Records excerpted from a collection:

*** Begin section ***

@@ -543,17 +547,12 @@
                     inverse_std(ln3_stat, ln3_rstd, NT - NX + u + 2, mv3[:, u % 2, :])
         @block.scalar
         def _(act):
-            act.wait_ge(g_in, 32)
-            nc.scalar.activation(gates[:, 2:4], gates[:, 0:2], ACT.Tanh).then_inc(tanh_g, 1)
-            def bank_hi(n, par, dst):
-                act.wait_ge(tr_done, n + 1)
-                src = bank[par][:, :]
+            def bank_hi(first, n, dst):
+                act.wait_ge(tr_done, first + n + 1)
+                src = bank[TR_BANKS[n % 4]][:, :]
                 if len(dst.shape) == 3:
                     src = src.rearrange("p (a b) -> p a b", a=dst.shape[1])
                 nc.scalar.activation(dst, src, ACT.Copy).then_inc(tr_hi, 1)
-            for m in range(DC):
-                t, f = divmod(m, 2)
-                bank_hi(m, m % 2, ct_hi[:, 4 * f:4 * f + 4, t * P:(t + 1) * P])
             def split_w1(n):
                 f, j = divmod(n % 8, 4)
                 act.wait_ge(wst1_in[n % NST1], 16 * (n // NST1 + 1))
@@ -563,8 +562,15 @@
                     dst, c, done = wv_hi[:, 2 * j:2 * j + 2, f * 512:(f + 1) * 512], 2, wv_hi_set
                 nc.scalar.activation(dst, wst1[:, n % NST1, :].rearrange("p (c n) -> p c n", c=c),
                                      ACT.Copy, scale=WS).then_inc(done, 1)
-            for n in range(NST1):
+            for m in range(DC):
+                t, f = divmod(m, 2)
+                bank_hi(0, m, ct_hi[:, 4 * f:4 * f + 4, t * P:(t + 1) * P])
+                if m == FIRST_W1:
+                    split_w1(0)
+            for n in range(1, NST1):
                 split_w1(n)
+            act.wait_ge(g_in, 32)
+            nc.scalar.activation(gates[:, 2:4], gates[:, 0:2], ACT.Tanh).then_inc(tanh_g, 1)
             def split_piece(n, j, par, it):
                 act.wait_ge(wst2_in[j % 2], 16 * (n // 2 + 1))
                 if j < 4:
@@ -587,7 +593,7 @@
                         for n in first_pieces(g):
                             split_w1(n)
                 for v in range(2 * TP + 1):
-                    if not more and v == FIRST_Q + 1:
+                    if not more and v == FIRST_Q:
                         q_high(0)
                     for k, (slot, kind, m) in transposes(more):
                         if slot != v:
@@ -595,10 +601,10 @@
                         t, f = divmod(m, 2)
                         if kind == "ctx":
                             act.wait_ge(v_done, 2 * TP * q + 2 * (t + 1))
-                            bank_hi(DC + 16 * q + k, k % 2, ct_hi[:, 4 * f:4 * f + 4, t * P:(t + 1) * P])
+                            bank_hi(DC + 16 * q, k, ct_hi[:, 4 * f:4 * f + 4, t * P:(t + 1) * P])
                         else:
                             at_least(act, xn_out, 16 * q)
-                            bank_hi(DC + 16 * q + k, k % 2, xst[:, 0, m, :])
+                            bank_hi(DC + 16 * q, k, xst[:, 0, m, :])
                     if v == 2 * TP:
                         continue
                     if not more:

*** End section ***

• _Problem_:
Copy the lines above exactly, from the very first through the one containing "-595,10 +601,10 @@", and include no other line.

• _Completed exercise_:
@@ -543,17 +547,12 @@
                     inverse_std(ln3_stat, ln3_rstd, NT - NX + u + 2, mv3[:, u % 2, :])
         @block.scalar
         def _(act):
-            act.wait_ge(g_in, 32)
-            nc.scalar.activation(gates[:, 2:4], gates[:, 0:2], ACT.Tanh).then_inc(tanh_g, 1)
-            def bank_hi(n, par, dst):
-                act.wait_ge(tr_done, n + 1)
-                src = bank[par][:, :]
+            def bank_hi(first, n, dst):
+                act.wait_ge(tr_done, first + n + 1)
+                src = bank[TR_BANKS[n % 4]][:, :]
                 if len(dst.shape) == 3:
                     src = src.rearrange("p (a b) -> p a b", a=dst.shape[1])
                 nc.scalar.activation(dst, src, ACT.Copy).then_inc(tr_hi, 1)
-            for m in range(DC):
-                t, f = divmod(m, 2)
-                bank_hi(m, m % 2, ct_hi[:, 4 * f:4 * f + 4, t * P:(t + 1) * P])
             def split_w1(n):
                 f, j = divmod(n % 8, 4)
                 act.wait_ge(wst1_in[n % NST1], 16 * (n // NST1 + 1))
@@ -563,8 +562,15 @@
                     dst, c, done = wv_hi[:, 2 * j:2 * j + 2, f * 512:(f + 1) * 512], 2, wv_hi_set
                 nc.scalar.activation(dst, wst1[:, n % NST1, :].rearrange("p (c n) -> p c n", c=c),
                                      ACT.Copy, scale=WS).then_inc(done, 1)
-            for n in range(NST1):
+            for m in range(DC):
+                t, f = divmod(m, 2)
+                bank_hi(0, m, ct_hi[:, 4 * f:4 * f + 4, t * P:(t + 1) * P])
+                if m == FIRST_W1:
+                    split_w1(0)
+            for n in range(1, NST1):
                 split_w1(n)
+            act.wait_ge(g_in, 32)
+            nc.scalar.activation(gates[:, 2:4], gates[:, 0:2], ACT.Tanh).then_inc(tanh_g, 1)
             def split_piece(n, j, par, it):
                 act.wait_ge(wst2_in[j % 2], 16 * (n // 2 + 1))
                 if j < 4:
@@ -587,7 +593,7 @@
                         for n in first_pieces(g):
                             split_w1(n)
                 for v in range(2 * TP + 1):
-                    if not more and v == FIRST_Q + 1:
+                    if not more and v == FIRST_Q:
                         q_high(0)
                     for k, (slot, kind, m) in transposes(more):
                         if slot != v:
@@ -595,10 +601,10 @@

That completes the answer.